* _WORK ORDER_
Identify each line in the records below that contains the word "bank", and copy it.

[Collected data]
--- START ---

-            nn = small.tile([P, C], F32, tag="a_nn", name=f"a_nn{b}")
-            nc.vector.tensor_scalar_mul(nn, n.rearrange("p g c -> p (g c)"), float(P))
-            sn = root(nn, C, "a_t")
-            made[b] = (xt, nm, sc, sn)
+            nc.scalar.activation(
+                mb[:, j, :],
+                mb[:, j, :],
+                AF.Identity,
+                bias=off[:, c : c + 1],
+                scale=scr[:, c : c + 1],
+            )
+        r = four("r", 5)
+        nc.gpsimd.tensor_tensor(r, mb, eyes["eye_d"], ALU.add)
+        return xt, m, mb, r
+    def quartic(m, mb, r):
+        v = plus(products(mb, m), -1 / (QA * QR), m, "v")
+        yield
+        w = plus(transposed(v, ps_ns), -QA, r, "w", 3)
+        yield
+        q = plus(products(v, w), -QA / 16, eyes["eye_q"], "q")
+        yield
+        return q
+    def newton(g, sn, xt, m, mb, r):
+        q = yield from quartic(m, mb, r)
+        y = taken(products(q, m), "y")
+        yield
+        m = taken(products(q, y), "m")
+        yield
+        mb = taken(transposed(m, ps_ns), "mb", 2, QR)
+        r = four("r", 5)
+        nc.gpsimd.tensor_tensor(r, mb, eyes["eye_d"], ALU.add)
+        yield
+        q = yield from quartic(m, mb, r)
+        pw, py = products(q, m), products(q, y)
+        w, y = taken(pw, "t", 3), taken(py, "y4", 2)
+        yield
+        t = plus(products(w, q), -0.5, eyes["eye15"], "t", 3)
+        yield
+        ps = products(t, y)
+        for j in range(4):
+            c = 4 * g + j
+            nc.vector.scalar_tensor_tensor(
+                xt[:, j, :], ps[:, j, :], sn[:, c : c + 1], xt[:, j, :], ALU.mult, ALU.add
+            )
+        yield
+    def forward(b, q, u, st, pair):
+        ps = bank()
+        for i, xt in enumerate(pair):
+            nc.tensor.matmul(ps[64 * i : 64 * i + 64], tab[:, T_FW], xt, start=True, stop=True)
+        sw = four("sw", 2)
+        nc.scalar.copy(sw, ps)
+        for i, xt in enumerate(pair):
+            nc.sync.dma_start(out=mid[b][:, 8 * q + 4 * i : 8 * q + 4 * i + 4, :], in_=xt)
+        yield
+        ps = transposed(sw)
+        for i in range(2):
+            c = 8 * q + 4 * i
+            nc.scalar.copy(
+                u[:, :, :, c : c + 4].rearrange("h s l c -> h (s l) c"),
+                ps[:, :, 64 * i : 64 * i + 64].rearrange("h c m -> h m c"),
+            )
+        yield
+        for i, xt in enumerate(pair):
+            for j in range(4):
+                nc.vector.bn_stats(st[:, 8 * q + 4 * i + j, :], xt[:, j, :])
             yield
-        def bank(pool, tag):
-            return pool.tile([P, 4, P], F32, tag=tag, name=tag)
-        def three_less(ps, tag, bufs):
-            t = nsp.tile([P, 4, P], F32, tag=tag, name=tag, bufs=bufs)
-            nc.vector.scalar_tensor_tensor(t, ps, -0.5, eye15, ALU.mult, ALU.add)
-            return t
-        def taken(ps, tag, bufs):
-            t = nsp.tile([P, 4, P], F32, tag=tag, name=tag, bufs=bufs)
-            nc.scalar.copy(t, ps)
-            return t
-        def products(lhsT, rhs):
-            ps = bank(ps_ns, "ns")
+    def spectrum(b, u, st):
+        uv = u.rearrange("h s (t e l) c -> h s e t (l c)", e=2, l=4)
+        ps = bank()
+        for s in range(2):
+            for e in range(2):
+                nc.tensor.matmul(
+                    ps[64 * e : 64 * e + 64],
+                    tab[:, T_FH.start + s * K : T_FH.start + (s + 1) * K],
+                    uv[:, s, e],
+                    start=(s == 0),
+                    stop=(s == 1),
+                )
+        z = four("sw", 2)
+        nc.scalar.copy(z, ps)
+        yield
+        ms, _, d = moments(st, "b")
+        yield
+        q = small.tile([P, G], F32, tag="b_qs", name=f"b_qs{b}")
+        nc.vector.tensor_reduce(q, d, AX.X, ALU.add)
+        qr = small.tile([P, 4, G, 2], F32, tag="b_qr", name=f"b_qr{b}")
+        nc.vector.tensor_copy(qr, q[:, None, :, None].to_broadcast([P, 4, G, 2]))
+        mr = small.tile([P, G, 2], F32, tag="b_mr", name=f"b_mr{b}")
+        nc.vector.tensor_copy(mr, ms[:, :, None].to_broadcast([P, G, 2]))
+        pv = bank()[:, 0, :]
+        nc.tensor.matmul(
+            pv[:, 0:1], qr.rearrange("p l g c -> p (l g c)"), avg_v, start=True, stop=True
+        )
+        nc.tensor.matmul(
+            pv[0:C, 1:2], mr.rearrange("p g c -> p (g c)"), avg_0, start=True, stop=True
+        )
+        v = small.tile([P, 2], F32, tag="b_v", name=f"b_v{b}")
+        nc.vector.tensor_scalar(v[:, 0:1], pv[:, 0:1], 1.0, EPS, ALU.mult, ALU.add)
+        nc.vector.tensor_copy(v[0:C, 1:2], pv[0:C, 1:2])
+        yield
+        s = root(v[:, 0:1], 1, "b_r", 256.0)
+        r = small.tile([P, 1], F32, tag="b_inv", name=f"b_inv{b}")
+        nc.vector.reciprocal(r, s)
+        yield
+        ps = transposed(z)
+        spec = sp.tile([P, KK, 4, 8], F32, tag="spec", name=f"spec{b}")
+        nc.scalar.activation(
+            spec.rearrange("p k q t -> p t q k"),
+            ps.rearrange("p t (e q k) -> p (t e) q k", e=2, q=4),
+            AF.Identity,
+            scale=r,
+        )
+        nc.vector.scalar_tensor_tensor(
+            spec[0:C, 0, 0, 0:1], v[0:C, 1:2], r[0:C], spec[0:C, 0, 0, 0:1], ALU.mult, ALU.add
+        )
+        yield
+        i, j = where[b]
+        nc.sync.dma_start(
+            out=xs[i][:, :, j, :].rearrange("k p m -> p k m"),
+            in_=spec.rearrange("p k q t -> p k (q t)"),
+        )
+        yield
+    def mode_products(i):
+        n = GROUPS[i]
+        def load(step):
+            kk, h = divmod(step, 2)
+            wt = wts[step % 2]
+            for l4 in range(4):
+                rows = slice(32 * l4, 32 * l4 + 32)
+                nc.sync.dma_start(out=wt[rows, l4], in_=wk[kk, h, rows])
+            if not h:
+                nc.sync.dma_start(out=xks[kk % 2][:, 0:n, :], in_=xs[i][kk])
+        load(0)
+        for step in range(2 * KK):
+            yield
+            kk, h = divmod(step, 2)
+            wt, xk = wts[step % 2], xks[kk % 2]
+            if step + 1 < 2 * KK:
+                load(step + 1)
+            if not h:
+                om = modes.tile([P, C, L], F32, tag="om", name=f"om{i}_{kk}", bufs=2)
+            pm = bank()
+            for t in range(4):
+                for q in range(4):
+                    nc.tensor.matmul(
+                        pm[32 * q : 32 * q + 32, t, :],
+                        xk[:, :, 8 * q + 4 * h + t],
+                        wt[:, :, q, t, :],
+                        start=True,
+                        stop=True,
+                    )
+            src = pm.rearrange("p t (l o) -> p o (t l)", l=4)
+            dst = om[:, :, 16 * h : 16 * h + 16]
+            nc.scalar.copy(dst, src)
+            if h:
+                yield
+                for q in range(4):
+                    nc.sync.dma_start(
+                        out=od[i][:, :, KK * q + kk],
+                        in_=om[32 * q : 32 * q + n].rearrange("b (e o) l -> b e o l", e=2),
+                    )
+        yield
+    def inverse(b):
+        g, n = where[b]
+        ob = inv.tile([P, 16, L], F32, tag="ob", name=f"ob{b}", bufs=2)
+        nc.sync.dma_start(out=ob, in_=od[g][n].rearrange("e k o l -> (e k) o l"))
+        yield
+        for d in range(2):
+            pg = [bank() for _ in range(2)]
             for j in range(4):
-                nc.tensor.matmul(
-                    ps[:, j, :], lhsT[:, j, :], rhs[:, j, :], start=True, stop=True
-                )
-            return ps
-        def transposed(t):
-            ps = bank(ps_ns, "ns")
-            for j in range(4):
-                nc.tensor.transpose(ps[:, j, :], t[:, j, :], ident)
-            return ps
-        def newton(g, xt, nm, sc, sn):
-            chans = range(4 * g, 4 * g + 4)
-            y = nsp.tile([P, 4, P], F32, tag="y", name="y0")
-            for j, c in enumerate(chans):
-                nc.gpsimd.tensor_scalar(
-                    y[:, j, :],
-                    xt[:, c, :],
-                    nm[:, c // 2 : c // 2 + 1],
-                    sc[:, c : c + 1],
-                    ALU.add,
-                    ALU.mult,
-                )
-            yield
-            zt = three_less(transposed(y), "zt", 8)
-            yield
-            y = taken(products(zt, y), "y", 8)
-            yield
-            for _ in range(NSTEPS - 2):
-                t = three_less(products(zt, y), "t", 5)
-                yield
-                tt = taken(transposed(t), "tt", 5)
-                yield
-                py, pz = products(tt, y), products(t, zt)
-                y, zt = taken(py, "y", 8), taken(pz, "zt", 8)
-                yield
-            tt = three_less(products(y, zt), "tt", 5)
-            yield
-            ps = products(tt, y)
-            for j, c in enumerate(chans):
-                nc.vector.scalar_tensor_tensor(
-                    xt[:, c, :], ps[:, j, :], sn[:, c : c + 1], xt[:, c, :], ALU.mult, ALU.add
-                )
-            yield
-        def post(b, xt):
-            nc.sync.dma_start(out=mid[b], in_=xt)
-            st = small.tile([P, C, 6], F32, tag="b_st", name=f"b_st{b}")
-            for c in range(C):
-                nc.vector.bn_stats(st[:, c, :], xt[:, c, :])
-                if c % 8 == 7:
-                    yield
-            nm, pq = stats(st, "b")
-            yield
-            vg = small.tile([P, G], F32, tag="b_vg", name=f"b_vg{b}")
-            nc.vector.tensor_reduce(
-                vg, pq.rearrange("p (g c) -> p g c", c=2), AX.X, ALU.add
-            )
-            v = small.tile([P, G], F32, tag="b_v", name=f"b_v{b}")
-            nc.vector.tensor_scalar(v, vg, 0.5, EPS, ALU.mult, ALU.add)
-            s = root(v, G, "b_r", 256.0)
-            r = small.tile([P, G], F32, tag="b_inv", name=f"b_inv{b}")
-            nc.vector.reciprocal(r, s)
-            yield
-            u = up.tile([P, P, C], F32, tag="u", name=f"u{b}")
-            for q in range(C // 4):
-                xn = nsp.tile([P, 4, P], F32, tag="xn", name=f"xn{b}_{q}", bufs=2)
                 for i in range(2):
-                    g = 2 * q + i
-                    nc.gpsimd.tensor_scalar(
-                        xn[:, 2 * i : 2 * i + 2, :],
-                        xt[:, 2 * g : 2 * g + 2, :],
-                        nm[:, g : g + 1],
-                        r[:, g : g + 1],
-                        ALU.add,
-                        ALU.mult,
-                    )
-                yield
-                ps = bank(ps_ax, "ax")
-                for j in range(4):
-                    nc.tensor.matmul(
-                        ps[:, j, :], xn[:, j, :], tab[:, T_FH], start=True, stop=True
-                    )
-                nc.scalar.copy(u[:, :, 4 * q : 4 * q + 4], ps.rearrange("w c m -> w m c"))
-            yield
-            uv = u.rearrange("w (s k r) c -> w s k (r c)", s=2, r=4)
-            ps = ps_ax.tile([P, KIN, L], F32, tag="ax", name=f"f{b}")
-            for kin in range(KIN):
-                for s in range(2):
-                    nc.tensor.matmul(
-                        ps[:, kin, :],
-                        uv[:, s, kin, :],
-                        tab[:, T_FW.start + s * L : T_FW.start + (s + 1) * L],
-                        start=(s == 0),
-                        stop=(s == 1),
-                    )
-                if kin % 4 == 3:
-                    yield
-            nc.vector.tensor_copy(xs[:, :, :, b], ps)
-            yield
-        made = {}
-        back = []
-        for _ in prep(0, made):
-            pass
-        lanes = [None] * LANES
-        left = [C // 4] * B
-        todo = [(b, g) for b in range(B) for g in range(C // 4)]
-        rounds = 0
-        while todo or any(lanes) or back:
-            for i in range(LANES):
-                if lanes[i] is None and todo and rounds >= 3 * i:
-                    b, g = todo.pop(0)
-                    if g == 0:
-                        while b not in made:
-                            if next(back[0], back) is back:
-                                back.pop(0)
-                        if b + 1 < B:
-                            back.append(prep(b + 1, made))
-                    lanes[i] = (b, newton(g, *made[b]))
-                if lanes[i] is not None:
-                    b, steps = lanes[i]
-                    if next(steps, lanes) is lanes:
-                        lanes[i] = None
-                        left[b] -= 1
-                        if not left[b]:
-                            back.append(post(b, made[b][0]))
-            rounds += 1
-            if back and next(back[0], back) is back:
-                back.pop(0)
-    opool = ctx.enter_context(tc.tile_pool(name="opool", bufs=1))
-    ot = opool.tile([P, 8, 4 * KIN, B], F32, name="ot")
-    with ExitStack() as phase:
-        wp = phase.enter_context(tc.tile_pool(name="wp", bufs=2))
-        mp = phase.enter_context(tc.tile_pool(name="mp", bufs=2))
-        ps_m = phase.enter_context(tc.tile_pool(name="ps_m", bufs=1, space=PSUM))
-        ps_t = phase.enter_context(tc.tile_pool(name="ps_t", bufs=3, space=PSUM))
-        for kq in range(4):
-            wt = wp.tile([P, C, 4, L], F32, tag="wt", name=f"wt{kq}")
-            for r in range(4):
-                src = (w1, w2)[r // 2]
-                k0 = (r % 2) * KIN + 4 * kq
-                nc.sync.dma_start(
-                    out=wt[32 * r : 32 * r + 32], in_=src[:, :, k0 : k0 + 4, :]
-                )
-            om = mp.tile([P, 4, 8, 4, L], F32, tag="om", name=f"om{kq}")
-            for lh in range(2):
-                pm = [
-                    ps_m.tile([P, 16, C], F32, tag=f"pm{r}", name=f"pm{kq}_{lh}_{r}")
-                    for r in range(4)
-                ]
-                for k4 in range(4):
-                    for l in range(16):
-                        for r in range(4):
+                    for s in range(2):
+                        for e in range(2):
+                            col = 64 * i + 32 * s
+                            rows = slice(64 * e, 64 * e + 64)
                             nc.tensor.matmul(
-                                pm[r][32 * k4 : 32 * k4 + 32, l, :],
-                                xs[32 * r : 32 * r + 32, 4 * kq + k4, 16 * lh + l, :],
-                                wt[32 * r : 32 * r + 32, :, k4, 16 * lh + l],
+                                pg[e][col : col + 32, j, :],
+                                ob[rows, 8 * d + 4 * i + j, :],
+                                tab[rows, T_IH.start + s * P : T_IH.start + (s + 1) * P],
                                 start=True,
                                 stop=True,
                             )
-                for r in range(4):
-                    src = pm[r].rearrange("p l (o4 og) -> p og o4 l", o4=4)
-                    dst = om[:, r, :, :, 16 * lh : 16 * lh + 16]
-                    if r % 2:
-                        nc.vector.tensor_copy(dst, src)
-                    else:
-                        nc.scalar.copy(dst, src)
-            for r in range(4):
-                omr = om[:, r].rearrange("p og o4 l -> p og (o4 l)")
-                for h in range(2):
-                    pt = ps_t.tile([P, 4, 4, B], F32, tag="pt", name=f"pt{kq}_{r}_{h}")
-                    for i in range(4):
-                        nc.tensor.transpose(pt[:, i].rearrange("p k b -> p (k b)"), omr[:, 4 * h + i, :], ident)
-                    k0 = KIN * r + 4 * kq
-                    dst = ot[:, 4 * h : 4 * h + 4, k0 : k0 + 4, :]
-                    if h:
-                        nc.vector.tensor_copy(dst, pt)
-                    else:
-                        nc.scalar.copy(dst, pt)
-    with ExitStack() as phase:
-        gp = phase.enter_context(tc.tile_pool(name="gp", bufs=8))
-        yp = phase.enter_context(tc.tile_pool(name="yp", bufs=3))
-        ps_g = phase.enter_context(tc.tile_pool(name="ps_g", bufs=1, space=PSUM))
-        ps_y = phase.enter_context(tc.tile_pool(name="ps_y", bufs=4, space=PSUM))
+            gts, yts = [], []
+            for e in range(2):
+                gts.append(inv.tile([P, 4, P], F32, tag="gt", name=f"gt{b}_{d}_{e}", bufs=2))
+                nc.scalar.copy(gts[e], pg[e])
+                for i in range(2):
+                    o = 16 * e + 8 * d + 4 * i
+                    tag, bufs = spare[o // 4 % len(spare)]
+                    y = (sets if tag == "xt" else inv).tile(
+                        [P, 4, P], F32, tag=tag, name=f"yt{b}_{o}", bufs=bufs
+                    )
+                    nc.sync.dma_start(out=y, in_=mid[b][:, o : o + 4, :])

--- END ---

* _REPLY_
+        ps = bank()
-        def bank(pool, tag):
-            ps = bank(ps_ns, "ns")
+        ps = bank()
+        pv = bank()[:, 0, :]
+            pm = bank()
+            pg = [bank() for _ in range(2)]
-            ps = bank(ps_ns, "ns")
-                ps = bank(ps_ax, "ax")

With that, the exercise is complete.